L'annonce de la candidature d'Alassane Ouattara à l'élection présidentielle de 2025, faite le 29 juillet dernier a eu l'effet d'un coup de tonnerre dans le ciel politique ivoirien.
Le problème d'interprétation malsaine de la constitution demeure depuis des années et c'est dommage. Cependant, ce débat n'a pas empêché le Président Ouattara de diriger la Côte d'Ivoire quinze années durant. Déjà en 2010, Ouattara était un candidat exceptionnel. En 2015, il devint candidat par dérivation. En 2020, ce fut l'argument du cas de force majeure, lié au décès de son dauphin désigné, qui justifia sa présence sur la ligne de départ. En 2025, il sera donc – et il est déjà – candidat, par une sorte de dérivation du cas de force majeure. Car, après tout, le mandat entamé en 2020 a bien été reconnu, validé, et légitimé malgré l'épisode douloureux de la désobéissance civile. Les faits sont là.

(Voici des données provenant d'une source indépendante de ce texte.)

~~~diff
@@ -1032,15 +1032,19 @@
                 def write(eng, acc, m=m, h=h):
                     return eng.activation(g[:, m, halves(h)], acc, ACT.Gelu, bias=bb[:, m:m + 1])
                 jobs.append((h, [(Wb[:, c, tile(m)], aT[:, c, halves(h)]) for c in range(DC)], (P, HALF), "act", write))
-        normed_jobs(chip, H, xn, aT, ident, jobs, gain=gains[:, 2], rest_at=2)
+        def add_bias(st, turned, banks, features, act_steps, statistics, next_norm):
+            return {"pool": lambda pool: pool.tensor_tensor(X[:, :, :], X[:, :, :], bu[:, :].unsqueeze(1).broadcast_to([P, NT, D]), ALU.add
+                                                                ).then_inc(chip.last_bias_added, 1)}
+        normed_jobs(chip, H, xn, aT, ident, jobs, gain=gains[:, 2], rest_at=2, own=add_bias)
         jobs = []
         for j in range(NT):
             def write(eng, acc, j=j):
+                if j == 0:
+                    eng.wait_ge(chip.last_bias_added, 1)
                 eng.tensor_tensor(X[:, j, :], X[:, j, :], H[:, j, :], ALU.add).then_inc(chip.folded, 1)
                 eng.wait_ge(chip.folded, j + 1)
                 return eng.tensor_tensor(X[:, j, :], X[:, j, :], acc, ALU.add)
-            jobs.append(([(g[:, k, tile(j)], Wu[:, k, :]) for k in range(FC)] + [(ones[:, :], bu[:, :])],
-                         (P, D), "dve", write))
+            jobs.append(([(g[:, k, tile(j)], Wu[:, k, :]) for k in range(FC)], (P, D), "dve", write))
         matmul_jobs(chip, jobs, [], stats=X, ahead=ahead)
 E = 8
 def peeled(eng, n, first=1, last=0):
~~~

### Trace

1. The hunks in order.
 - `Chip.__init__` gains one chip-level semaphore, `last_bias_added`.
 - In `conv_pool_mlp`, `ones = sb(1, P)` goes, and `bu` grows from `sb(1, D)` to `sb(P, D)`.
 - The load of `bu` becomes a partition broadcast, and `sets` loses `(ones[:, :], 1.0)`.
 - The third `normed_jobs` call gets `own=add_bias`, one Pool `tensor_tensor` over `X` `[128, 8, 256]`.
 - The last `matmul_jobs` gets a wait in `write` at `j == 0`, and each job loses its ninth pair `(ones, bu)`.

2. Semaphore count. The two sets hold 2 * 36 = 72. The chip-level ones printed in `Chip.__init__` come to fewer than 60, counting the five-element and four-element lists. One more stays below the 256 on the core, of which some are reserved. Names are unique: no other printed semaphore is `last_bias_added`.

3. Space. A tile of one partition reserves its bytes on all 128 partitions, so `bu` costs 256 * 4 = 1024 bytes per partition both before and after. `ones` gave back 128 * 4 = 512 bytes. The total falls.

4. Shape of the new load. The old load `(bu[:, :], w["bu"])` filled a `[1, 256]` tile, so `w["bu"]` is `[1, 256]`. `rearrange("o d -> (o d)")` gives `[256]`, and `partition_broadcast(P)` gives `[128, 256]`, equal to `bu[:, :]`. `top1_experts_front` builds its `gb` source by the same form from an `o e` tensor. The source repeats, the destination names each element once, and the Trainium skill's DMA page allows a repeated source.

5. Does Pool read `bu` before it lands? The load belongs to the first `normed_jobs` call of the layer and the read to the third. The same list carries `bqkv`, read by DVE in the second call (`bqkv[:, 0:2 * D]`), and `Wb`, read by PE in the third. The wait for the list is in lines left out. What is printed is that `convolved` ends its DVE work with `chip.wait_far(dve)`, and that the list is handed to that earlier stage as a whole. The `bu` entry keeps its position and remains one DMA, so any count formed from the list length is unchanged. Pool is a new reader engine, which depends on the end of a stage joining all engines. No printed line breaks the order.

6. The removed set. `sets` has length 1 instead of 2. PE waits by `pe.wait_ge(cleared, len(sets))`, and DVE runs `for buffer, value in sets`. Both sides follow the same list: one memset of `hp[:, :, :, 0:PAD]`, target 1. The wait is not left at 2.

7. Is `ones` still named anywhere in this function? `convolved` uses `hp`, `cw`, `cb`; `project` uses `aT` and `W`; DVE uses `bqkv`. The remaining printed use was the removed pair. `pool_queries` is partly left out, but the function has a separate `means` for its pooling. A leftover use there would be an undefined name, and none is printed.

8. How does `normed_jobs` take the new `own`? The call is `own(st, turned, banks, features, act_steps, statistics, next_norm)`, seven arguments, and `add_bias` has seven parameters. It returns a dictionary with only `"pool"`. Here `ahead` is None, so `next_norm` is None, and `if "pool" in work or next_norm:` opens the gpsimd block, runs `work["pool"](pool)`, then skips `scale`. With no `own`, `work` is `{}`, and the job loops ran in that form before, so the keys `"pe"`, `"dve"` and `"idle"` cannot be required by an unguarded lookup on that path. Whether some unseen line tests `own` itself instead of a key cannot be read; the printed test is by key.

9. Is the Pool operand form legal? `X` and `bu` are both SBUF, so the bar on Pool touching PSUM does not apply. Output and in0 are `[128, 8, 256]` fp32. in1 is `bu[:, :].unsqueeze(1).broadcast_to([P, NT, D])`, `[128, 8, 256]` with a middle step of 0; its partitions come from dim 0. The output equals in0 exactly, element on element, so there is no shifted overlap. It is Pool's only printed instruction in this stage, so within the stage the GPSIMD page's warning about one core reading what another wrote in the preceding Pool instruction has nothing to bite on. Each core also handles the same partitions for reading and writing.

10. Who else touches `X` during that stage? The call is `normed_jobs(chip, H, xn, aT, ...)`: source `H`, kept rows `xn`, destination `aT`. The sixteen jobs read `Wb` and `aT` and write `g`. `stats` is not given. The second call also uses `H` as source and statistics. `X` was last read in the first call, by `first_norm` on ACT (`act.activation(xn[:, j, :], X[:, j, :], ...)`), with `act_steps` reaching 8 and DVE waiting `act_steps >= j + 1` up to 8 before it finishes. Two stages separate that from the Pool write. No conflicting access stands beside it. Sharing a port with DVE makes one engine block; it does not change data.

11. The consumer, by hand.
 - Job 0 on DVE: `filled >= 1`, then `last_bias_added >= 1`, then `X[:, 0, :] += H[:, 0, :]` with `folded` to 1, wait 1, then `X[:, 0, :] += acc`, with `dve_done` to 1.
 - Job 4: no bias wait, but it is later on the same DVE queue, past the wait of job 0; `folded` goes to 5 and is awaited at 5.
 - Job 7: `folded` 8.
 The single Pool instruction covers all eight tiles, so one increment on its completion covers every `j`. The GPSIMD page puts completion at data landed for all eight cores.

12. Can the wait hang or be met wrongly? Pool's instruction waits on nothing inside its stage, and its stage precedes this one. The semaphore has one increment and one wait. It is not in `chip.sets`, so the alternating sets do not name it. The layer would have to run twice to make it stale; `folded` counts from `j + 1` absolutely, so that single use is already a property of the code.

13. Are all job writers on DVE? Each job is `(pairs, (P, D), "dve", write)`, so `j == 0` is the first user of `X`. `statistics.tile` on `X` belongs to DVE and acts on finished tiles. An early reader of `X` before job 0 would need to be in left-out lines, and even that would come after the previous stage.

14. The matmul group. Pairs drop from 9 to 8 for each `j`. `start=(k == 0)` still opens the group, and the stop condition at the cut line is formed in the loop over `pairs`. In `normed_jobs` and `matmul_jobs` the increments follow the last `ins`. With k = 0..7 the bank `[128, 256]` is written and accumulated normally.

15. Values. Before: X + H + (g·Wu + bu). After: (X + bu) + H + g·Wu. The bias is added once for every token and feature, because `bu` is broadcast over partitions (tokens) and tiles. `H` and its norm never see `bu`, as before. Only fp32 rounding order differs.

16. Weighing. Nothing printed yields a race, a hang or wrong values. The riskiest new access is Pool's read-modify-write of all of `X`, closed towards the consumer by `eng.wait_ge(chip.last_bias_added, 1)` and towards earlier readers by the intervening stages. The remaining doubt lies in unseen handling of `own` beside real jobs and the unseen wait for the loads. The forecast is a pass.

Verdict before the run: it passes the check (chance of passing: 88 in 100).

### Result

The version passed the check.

À ce stade, le débat sur la légitimité de cette nouvelle candidature paraît stérile. Le choix de se retirer ou de se représenter lui appartenait. Il a choisi de rempiler, poussé par ses partisans. Dont acte. Il faut désormais avancer, et déplacer le curseur du débat public vers des enjeux plus fondamentaux. Car dans un État de droit, ce ne sont pas les promesses d'un homme politique qui font foi, mais les textes. Et comme le rappelle une célèbre maxime cynique : « Les promesses n'engagent que ceux qui y croient. »
L'opposition, elle, gagnerait à sortir de l'émotion et de la réaction pour embrasser une stratégie réaliste. L'urgence n'est plus de contester la candidature du président sortant – cela ne changera rien. L'enjeu majeur réside désormais dans sa propre organisation, dans sa capacité à s'unir, à proposer une alternative solide, crédible, et audible. Car à trois mois du scrutin, aucune opposition divisée ne peut espérer rivaliser avec un RHDP en ordre de bataille, implanté et conquérant.

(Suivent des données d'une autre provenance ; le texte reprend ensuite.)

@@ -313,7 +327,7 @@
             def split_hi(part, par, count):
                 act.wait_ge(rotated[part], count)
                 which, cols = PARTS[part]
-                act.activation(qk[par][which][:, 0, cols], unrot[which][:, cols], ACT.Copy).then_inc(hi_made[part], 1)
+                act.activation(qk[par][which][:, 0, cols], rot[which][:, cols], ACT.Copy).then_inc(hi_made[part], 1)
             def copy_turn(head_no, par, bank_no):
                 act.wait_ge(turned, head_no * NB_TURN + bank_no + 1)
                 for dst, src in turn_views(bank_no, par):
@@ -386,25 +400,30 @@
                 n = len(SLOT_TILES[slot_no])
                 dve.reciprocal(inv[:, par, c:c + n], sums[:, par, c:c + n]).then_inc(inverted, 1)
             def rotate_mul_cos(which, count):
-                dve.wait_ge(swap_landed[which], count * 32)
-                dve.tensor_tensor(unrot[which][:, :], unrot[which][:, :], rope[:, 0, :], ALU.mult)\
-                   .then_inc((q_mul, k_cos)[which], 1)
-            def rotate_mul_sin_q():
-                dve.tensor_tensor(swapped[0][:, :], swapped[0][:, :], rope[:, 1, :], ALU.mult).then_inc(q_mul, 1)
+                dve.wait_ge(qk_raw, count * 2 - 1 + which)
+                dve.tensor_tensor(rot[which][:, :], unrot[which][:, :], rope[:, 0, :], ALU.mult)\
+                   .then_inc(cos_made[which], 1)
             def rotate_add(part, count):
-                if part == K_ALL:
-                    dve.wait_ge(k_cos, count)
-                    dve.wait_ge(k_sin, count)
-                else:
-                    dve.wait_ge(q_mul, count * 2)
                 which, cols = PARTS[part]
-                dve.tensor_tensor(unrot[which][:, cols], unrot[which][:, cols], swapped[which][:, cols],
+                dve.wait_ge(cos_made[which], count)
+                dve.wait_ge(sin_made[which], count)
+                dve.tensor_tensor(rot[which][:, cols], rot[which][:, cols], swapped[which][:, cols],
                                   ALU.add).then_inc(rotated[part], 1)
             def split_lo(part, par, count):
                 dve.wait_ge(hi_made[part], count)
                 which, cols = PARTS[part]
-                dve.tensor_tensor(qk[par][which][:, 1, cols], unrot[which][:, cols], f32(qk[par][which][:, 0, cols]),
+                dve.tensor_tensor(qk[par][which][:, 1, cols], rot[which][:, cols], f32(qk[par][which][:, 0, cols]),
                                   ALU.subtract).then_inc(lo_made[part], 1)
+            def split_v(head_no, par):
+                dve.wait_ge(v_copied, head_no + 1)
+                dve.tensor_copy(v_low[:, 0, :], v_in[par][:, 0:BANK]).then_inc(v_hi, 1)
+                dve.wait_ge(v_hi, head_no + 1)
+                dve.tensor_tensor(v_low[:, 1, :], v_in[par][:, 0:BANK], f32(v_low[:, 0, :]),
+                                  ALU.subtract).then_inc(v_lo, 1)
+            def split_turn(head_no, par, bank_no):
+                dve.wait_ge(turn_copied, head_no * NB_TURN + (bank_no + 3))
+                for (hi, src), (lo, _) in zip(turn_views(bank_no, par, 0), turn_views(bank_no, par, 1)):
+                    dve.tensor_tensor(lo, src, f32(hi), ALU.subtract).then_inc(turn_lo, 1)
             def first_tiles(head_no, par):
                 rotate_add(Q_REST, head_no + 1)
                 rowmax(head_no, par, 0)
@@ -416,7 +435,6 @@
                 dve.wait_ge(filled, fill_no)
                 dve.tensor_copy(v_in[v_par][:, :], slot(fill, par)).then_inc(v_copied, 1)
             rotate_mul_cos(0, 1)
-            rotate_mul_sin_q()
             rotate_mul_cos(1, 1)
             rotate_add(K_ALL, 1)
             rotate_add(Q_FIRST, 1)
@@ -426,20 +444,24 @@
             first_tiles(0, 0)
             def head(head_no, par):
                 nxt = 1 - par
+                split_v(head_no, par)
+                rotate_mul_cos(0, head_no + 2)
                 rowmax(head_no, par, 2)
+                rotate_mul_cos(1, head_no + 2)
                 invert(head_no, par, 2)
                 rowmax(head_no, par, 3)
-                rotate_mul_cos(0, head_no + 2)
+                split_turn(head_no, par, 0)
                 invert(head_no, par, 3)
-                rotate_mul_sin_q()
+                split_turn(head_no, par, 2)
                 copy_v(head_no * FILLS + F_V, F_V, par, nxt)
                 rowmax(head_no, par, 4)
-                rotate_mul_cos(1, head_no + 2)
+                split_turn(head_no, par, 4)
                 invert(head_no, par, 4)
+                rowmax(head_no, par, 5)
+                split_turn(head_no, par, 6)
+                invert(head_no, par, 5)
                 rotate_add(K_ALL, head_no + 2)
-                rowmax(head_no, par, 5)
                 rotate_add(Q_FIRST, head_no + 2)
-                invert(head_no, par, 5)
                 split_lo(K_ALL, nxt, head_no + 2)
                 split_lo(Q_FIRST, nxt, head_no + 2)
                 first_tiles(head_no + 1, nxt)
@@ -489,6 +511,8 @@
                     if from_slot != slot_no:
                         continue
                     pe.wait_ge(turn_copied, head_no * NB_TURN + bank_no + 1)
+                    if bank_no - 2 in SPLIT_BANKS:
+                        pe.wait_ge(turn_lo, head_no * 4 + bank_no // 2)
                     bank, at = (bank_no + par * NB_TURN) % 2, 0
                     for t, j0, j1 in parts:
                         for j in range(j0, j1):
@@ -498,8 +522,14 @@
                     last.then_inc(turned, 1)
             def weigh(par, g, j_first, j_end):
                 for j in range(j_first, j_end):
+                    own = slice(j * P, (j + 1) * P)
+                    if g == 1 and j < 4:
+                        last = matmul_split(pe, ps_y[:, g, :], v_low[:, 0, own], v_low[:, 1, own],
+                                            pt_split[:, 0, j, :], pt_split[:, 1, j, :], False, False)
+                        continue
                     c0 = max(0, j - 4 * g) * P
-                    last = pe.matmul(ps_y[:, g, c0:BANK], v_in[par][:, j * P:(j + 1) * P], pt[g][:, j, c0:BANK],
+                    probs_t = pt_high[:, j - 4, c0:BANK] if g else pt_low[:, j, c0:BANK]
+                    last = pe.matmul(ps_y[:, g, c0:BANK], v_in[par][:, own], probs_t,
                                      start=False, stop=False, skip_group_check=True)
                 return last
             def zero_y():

C'est donc sur la recomposition de la Commission électorale indépendante que l'opposition doit recentrer son combat. Sur l'audit de la liste électorale, qu'elle réclame depuis des mois. Sur la réintégration des leaders frappés d'exclusion, chacun selon son cas. Et plus encore, sur le maintien d'un dialogue politique minimum. Mais au-delà de tout cela, elle doit anticiper : et si elle n'obtenait pas gain de cause ? Que ferait-elle ? Se retirer ? Ce serait suicidaire. Elle doit se préparer à participer à cette élection, même dans des conditions imparfaites. Car un boycott, dans le contexte actuel, affaiblirait davantage ses forces et ruinerait ses chances pour les scrutins à venir.
À ce jour, le président Ouattara apparaît comme le seul véritable candidat en lice. Celui du PPA-CI, Laurent Gbagbo, est hors-jeu. Celui du PDCI, Tidjane Thiam, est en suspens. Les autres prétendants, bien que légitimes, sont pour la plupart à leur premier galop présidentiel. La compétition est donc faussée d'entrée : Ouattara semble courir seul sur la piste, en roue libre, sans adversité réelle.
Pour autant, il n'est pas trop tard pour ouvrir le jeu démocratique. Le 6 août 2025, à l'occasion de son traditionnel discours à la Nation, le chef de l'État pourrait encore surprendre. Il pourrait décider, dans un élan d'apaisement, de permettre le retour de tous les candidats écartés, dans le respect du droit. Une telle décision aurait un double mérite : favoriser des élections inclusives, et consolider la paix sociale.
Mais même si ce geste n'advenait pas, l'opposition ne devrait pas s'y accrocher comme à une condition sine qua non. La démocratie a besoin de confrontation, pas de vacance. Et pour cela, elle a besoin de tous ses acteurs, y compris dans l'adversité. Surtout pas de retrait : ce serait offrir une victoire sans mérite à un président déjà presque seul sur le ring.